##### Available data #####

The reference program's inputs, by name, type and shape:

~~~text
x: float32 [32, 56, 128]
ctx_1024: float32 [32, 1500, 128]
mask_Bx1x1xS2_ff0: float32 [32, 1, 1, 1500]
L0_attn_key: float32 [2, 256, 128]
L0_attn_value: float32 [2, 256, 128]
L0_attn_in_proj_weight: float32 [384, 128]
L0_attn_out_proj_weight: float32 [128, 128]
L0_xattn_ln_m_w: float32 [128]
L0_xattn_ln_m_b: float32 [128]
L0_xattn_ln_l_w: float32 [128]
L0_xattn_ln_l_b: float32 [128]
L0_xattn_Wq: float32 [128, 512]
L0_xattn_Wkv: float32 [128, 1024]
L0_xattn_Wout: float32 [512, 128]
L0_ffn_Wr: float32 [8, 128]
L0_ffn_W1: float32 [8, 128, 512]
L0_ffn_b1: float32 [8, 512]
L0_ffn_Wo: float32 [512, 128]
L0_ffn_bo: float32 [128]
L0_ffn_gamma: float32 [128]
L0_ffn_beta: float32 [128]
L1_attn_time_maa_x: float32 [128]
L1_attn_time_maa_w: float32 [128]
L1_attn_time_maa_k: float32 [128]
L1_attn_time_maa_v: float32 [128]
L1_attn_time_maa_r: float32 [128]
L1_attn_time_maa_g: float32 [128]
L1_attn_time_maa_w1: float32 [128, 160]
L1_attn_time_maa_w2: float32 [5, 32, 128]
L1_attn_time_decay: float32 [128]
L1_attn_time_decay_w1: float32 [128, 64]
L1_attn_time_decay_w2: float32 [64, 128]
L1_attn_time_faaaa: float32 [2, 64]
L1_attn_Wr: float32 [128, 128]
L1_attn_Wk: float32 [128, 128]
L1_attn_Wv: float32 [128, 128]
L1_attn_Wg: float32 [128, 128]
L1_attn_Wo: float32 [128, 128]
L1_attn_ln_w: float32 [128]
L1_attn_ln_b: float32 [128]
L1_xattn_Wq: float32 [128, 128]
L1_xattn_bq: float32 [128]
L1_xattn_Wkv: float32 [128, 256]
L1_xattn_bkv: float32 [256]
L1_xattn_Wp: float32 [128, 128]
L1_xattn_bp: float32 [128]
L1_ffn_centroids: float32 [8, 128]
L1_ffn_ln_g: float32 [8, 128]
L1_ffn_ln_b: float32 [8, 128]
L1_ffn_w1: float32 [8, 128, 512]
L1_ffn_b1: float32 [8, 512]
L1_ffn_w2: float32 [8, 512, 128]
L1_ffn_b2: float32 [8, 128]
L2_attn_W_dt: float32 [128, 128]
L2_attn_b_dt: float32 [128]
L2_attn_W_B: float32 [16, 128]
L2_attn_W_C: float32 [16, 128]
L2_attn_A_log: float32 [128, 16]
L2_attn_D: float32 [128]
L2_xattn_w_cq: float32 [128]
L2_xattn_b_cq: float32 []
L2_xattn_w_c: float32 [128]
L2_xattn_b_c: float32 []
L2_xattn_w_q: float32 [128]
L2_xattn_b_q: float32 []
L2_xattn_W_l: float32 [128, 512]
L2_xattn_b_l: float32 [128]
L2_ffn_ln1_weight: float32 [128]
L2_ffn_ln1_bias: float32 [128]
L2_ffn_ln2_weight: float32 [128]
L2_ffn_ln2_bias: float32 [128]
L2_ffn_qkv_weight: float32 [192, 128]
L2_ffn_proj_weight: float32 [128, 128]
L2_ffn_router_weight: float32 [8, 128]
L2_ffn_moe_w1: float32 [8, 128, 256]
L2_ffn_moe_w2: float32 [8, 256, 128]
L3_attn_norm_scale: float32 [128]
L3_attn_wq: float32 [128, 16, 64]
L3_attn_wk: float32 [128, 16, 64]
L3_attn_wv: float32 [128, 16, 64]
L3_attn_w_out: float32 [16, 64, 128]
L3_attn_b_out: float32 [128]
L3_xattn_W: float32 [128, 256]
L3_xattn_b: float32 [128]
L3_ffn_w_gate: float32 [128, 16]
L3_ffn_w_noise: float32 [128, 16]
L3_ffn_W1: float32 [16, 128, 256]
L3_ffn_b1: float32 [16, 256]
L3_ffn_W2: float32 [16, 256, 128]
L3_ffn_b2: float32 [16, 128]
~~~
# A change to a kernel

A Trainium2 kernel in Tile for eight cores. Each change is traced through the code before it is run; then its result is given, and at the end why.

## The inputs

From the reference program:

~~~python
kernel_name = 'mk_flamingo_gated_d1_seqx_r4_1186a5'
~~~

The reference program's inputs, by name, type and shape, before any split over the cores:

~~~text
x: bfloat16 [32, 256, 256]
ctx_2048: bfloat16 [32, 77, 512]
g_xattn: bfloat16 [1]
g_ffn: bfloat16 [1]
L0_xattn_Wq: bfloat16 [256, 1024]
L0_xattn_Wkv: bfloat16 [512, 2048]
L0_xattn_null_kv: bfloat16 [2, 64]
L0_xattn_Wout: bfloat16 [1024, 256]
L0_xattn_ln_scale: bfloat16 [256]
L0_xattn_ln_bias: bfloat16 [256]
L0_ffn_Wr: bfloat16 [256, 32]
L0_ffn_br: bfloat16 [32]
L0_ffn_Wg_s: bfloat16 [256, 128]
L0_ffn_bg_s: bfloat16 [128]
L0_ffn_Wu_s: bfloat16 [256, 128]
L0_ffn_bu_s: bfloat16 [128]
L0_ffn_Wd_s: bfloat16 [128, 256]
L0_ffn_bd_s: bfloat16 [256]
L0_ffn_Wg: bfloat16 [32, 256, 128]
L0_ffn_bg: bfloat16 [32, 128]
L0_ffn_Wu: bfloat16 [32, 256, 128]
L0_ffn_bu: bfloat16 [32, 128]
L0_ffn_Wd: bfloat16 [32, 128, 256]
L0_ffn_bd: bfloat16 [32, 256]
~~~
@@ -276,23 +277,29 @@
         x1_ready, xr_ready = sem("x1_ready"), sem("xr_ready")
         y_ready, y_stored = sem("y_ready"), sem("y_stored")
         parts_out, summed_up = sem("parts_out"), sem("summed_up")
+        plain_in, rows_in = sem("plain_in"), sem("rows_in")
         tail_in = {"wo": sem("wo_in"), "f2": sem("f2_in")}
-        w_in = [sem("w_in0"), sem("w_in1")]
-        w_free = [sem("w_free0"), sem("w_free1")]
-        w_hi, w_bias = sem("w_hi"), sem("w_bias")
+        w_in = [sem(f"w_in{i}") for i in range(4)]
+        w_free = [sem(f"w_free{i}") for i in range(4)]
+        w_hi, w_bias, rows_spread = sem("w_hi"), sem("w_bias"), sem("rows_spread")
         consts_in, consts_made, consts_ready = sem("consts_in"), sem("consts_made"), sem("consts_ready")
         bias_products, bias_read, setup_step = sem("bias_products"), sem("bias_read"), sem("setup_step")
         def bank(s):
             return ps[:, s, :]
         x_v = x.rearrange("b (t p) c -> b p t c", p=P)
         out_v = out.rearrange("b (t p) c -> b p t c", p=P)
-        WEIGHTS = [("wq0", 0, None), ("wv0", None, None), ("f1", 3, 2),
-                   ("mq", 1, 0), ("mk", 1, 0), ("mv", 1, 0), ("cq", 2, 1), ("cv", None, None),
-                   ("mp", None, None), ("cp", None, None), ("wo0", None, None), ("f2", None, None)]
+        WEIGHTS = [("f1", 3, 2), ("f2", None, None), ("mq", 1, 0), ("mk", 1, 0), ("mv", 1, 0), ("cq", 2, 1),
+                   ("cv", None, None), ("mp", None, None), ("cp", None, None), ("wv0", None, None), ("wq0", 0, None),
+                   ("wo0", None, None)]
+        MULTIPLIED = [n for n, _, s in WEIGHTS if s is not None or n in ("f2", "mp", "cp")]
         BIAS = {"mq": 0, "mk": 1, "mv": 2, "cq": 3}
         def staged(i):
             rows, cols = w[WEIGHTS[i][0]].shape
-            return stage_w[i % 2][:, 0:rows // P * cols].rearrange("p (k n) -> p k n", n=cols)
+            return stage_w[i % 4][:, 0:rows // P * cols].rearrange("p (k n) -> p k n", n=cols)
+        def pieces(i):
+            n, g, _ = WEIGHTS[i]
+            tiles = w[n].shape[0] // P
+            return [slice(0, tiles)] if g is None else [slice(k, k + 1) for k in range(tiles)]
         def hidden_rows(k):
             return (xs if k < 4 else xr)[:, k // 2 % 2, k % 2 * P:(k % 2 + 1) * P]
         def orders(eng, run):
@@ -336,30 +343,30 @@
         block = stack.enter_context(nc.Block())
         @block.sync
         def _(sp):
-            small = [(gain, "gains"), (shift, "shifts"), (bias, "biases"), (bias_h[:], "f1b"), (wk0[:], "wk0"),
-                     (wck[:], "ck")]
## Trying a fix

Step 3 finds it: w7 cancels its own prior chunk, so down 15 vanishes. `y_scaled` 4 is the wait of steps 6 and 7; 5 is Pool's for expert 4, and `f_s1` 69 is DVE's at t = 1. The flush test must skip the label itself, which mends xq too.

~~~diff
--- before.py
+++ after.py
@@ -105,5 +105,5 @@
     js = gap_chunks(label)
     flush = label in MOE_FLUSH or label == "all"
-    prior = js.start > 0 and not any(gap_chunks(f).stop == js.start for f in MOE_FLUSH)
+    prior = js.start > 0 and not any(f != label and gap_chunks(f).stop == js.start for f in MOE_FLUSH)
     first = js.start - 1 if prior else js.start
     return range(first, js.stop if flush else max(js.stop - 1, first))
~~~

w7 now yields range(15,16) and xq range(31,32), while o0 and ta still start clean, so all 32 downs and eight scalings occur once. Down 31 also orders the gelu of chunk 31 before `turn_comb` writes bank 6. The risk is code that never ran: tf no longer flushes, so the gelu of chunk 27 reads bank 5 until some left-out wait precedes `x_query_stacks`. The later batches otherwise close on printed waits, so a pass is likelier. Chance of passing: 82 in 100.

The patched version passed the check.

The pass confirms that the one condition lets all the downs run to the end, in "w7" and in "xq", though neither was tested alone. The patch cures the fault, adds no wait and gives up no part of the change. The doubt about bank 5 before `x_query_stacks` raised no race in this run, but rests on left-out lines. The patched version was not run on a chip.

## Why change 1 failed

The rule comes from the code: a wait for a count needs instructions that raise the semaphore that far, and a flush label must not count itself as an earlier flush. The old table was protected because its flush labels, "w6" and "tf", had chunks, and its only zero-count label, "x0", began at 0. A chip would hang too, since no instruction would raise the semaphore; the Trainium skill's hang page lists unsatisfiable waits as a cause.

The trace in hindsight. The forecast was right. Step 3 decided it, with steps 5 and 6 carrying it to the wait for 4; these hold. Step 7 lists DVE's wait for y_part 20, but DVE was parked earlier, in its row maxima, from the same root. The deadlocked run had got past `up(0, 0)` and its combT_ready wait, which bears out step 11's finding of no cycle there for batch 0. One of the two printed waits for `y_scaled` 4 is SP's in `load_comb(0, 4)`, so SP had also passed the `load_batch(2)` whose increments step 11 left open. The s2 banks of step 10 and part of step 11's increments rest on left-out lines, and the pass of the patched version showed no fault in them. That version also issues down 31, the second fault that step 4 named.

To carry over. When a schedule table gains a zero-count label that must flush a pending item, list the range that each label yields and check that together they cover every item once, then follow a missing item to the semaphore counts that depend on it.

#####

Each line above from the one with "w[n].shape[0] // P" up to and including the one with "return range(first, js.stop" must be set down exactly, and no line outside that span may appear.

Task output:
+            tiles = w[n].shape[0] // P
+            return [slice(0, tiles)] if g is None else [slice(k, k + 1) for k in range(tiles)]
         def hidden_rows(k):
             return (xs if k < 4 else xr)[:, k // 2 % 2, k % 2 * P:(k % 2 + 1) * P]
         def orders(eng, run):
@@ -336,30 +343,30 @@
         block = stack.enter_context(nc.Block())
         @block.sync
         def _(sp):
-            small = [(gain, "gains"), (shift, "shifts"), (bias, "biases"), (bias_h[:], "f1b"), (wk0[:], "wk0"),
-                     (wck[:], "ck")]
## Trying a fix

Step 3 finds it: w7 cancels its own prior chunk, so down 15 vanishes. `y_scaled` 4 is the wait of steps 6 and 7; 5 is Pool's for expert 4, and `f_s1` 69 is DVE's at t = 1. The flush test must skip the label itself, which mends xq too.

~~~diff
--- before.py
+++ after.py
@@ -105,5 +105,5 @@
     js = gap_chunks(label)
     flush = label in MOE_FLUSH or label == "all"
-    prior = js.start > 0 and not any(gap_chunks(f).stop == js.start for f in MOE_FLUSH)
+    prior = js.start > 0 and not any(f != label and gap_chunks(f).stop == js.start for f in MOE_FLUSH)
     first = js.start - 1 if prior else js.start
     return range(first, js.stop if flush else max(js.stop - 1, first))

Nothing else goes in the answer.